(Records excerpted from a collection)
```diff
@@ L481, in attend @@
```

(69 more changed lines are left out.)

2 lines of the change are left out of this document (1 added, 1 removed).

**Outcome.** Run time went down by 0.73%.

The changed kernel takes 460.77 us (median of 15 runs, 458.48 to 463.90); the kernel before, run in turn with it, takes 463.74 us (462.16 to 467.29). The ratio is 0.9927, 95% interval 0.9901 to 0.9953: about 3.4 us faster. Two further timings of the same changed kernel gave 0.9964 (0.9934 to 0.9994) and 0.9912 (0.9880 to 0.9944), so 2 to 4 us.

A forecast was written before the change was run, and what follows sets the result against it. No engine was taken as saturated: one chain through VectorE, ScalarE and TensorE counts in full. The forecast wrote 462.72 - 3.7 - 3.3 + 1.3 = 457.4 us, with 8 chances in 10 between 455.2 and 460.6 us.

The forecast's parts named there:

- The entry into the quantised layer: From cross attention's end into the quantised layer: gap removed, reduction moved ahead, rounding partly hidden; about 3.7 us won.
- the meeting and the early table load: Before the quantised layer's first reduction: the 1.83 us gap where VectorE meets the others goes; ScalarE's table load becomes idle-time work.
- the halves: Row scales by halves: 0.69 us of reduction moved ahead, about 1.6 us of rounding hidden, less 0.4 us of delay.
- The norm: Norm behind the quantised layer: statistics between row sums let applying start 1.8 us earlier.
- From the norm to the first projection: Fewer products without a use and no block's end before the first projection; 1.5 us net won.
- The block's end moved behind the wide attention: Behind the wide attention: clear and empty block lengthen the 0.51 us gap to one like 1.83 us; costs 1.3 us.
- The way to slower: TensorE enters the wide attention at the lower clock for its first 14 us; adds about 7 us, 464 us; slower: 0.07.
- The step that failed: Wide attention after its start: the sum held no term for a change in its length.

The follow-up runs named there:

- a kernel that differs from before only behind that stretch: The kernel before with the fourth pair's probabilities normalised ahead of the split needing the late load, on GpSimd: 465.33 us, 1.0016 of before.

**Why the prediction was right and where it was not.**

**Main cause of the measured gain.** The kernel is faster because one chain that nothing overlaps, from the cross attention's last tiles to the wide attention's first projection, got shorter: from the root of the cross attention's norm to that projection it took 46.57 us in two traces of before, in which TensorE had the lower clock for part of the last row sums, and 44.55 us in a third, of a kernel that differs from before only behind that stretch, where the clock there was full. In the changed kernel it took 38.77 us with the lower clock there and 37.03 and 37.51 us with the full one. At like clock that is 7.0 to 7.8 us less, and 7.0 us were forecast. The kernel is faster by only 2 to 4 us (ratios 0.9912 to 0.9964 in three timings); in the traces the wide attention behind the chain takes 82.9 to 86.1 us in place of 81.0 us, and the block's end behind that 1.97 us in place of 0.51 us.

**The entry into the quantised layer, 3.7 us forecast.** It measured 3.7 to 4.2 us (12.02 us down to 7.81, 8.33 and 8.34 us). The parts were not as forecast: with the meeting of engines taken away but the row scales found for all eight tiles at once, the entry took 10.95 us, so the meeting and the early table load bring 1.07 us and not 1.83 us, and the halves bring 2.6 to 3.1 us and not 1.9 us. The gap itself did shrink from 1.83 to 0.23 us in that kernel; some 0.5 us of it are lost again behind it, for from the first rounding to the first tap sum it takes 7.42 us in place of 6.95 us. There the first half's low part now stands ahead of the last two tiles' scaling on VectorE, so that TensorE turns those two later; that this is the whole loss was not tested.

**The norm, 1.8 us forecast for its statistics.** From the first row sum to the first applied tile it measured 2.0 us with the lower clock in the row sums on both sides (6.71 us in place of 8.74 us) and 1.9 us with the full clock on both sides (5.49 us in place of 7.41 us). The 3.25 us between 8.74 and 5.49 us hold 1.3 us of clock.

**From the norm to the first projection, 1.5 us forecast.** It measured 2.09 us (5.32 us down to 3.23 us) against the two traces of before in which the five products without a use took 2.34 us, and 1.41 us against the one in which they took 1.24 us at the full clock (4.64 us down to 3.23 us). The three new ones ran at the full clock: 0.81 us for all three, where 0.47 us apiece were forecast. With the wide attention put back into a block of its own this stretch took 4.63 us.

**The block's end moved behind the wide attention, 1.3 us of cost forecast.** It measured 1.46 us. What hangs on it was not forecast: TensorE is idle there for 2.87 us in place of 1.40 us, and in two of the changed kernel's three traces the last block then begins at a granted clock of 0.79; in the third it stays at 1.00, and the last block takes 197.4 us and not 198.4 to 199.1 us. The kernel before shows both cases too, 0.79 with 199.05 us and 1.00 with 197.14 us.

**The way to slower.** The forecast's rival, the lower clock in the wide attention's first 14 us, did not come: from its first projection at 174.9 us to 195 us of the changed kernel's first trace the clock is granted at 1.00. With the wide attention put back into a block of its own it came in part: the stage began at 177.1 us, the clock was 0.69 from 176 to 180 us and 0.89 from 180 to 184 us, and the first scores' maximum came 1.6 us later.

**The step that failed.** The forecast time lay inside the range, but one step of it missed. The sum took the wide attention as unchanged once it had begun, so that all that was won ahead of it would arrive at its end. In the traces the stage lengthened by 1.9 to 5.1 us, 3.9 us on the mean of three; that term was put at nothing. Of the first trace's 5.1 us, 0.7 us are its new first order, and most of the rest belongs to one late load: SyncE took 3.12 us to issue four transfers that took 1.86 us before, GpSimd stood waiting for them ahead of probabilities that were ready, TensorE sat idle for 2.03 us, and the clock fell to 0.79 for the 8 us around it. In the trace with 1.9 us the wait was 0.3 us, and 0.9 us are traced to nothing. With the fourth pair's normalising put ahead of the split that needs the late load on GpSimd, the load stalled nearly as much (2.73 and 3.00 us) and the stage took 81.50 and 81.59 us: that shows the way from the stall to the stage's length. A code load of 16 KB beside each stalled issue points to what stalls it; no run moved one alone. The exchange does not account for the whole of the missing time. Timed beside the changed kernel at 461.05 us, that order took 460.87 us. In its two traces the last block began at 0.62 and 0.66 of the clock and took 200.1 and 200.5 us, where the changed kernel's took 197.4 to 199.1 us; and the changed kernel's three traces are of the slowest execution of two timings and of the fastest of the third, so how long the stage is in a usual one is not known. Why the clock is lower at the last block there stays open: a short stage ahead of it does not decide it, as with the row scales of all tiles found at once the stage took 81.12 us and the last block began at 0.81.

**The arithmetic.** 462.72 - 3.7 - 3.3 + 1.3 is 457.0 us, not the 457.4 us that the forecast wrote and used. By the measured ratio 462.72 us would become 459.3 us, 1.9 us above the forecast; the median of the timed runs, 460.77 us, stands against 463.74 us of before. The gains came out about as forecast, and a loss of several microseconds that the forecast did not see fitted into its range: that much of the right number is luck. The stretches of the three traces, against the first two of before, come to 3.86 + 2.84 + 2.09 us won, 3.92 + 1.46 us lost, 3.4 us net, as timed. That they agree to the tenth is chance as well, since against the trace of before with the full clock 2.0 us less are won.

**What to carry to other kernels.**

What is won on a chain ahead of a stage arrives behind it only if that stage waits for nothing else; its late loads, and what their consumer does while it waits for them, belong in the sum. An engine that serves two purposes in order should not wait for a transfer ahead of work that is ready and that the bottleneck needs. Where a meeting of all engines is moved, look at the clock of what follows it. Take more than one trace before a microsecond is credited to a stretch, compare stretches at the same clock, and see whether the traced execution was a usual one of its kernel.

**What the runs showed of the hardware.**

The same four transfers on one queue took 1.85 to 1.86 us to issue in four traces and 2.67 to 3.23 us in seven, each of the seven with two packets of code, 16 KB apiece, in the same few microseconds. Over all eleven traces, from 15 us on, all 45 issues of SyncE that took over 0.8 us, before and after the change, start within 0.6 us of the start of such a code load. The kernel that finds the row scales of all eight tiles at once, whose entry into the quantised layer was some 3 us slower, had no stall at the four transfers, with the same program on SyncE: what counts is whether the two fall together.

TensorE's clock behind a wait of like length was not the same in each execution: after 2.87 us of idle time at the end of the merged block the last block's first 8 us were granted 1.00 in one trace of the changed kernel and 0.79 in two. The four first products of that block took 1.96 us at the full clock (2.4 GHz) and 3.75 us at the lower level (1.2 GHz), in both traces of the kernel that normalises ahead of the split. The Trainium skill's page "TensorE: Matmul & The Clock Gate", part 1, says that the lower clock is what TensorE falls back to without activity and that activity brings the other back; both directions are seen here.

• EXERCISE REQUIREMENTS
Above are the records; repeat exactly the lines from the one holding "was not tested." down to the one holding "us of clock.", end lines included.

• PROBLEM SOLUTION
**The entry into the quantised layer, 3.7 us forecast.** It measured 3.7 to 4.2 us (12.02 us down to 7.81, 8.33 and 8.34 us). The parts were not as forecast: with the meeting of engines taken away but the row scales found for all eight tiles at once, the entry took 10.95 us, so the meeting and the early table load bring 1.07 us and not 1.83 us, and the halves bring 2.6 to 3.1 us and not 1.9 us. The gap itself did shrink from 1.83 to 0.23 us in that kernel; some 0.5 us of it are lost again behind it, for from the first rounding to the first tap sum it takes 7.42 us in place of 6.95 us. There the first half's low part now stands ahead of the last two tiles' scaling on VectorE, so that TensorE turns those two later; that this is the whole loss was not tested.

**The norm, 1.8 us forecast for its statistics.** From the first row sum to the first applied tile it measured 2.0 us with the lower clock in the row sums on both sides (6.71 us in place of 8.74 us) and 1.9 us with the full clock on both sides (5.49 us in place of 7.41 us). The 3.25 us between 8.74 and 5.49 us hold 1.3 us of clock.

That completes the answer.